Rollbacks During Replica Set Failover
A rollback reverts write operations on a former primary when the member rejoins its replica set after a failover. A rollback is necessary only if the primary had accepted write operations that the secondaries had not successfully replicated before the primary stepped down. When the primary rejoins the set as a secondary, it reverts, or "rolls back," its write operations to maintain database consistency with the other members.
MongoDB attempts to avoid rollbacks, which should be rare. When a rollback does occur, it is often the result of a network partition. Secondaries that can not keep up with the throughput of operations on the former primary, increase the size and impact of the rollback.

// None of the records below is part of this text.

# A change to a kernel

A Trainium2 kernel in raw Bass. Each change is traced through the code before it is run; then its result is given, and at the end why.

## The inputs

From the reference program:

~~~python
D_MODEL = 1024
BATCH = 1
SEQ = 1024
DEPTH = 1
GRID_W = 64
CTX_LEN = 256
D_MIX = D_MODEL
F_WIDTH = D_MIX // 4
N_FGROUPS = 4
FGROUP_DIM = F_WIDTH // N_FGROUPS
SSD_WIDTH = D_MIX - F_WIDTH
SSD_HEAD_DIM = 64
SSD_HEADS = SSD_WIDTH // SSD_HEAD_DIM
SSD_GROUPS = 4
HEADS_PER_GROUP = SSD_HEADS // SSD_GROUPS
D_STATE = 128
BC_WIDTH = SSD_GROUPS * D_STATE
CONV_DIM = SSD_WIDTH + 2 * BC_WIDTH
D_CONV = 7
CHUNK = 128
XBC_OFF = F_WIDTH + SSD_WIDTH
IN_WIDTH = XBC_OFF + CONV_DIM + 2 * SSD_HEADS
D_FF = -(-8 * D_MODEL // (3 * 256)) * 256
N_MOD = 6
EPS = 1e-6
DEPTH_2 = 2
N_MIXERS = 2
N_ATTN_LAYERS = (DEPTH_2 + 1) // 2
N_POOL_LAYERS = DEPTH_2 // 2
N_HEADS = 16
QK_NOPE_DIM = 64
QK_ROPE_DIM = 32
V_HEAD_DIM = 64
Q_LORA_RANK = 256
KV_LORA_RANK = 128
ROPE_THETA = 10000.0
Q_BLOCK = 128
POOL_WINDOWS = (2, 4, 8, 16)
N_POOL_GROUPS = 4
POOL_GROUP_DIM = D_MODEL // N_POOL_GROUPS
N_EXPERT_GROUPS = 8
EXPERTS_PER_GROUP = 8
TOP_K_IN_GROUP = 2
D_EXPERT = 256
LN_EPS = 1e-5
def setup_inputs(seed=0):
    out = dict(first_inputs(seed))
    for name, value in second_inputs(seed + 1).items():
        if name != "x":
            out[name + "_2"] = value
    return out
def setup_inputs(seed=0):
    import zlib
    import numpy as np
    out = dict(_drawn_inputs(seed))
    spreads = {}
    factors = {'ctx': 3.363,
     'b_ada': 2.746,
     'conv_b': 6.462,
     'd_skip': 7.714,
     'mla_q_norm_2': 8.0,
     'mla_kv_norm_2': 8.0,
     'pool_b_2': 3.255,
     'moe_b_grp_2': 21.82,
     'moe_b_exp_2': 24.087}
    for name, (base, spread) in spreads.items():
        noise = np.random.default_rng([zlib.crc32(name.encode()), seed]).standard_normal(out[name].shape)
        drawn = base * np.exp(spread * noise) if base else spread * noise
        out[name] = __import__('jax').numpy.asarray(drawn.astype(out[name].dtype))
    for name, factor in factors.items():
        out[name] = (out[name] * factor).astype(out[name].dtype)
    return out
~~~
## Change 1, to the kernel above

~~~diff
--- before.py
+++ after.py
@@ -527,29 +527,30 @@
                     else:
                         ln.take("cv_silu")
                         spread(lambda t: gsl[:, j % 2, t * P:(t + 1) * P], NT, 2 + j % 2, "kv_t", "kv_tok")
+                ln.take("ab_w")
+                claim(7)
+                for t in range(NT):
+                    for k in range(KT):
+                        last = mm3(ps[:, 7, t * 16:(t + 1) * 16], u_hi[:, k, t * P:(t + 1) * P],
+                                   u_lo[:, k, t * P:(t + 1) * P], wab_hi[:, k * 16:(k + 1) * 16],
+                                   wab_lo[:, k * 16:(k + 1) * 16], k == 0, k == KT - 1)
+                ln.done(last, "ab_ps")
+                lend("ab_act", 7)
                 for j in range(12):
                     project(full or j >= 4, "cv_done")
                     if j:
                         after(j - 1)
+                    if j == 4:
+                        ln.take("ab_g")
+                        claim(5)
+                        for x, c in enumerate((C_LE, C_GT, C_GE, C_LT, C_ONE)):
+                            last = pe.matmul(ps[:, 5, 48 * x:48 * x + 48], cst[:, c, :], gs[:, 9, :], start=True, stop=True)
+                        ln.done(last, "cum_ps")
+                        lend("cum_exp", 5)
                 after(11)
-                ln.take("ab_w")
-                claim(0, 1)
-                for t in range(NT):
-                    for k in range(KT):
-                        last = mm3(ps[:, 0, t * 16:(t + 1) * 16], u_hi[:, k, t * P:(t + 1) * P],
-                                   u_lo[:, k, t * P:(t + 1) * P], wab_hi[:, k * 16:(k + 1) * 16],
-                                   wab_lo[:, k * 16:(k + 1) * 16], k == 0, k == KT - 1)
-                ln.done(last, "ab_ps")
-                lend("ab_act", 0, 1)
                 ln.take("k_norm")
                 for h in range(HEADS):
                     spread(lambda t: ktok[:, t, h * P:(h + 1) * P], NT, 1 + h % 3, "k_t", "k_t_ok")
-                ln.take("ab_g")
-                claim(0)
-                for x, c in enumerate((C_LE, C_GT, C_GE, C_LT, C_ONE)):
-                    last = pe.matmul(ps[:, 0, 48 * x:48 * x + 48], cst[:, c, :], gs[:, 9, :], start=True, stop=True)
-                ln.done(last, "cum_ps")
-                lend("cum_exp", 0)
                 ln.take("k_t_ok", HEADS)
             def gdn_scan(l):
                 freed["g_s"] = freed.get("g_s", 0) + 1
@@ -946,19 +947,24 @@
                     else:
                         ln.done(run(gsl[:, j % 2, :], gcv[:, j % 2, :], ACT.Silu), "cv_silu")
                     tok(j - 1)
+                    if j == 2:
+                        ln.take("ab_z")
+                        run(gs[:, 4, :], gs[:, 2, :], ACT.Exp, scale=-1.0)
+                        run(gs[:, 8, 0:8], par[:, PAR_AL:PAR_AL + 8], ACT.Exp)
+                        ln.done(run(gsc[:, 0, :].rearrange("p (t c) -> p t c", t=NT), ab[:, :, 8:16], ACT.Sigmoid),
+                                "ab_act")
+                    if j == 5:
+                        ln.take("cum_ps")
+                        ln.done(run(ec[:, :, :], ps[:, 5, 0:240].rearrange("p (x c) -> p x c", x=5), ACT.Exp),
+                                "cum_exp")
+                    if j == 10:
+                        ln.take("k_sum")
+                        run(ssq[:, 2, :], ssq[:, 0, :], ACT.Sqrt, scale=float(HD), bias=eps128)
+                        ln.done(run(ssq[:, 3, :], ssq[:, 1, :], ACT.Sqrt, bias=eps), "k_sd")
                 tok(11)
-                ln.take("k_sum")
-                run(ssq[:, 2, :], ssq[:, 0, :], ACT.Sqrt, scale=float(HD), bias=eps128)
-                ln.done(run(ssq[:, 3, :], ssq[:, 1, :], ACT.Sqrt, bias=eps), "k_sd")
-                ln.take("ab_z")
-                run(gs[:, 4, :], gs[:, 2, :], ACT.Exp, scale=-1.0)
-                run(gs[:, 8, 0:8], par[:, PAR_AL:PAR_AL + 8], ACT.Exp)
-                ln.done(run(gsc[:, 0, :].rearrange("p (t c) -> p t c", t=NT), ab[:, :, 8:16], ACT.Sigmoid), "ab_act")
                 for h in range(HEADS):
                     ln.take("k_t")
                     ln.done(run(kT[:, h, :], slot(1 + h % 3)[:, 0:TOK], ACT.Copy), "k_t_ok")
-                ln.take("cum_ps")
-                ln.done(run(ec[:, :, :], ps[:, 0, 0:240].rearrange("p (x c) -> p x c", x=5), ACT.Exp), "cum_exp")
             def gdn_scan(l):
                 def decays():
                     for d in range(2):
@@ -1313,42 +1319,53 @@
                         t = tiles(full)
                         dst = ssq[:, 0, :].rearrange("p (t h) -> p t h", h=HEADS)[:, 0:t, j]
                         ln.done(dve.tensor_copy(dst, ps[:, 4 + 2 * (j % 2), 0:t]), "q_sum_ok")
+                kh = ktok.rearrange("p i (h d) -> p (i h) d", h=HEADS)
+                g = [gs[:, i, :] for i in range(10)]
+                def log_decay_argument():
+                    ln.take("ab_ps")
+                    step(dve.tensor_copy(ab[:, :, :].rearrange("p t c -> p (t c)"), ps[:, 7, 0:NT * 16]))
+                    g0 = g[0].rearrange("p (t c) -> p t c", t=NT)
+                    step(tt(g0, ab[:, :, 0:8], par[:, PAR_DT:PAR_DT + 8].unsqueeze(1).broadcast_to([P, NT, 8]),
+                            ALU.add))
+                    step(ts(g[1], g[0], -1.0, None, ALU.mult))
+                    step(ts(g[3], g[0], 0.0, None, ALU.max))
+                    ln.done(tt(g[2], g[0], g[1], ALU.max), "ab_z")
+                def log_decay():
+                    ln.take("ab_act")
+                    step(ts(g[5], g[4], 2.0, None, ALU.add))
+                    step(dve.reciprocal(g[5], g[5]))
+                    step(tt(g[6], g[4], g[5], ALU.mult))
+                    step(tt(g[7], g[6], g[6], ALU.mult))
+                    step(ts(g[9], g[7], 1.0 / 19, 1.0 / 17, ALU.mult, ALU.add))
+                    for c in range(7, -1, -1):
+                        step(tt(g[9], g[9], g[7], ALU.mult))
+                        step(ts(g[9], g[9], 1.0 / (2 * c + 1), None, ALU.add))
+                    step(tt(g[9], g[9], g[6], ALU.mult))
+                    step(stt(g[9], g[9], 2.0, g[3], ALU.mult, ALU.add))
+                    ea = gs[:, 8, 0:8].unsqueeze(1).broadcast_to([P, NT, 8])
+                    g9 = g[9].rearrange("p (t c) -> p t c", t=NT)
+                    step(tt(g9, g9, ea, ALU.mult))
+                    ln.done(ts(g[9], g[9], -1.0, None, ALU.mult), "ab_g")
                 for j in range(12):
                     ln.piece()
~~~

A rollback does not occur if the write operations replicate to another member of the replica set before the primary steps down and if that member remains available and accessible to a majority of the replica set.
Collect Rollback Data
Configure Rollback Data
The createRollbackDataFiles
parameter
controls whether or not rollback files are created during rollbacks.
Rollback Data
By default, when a rollback occurs, MongoDB writes the rollback data to BSON files.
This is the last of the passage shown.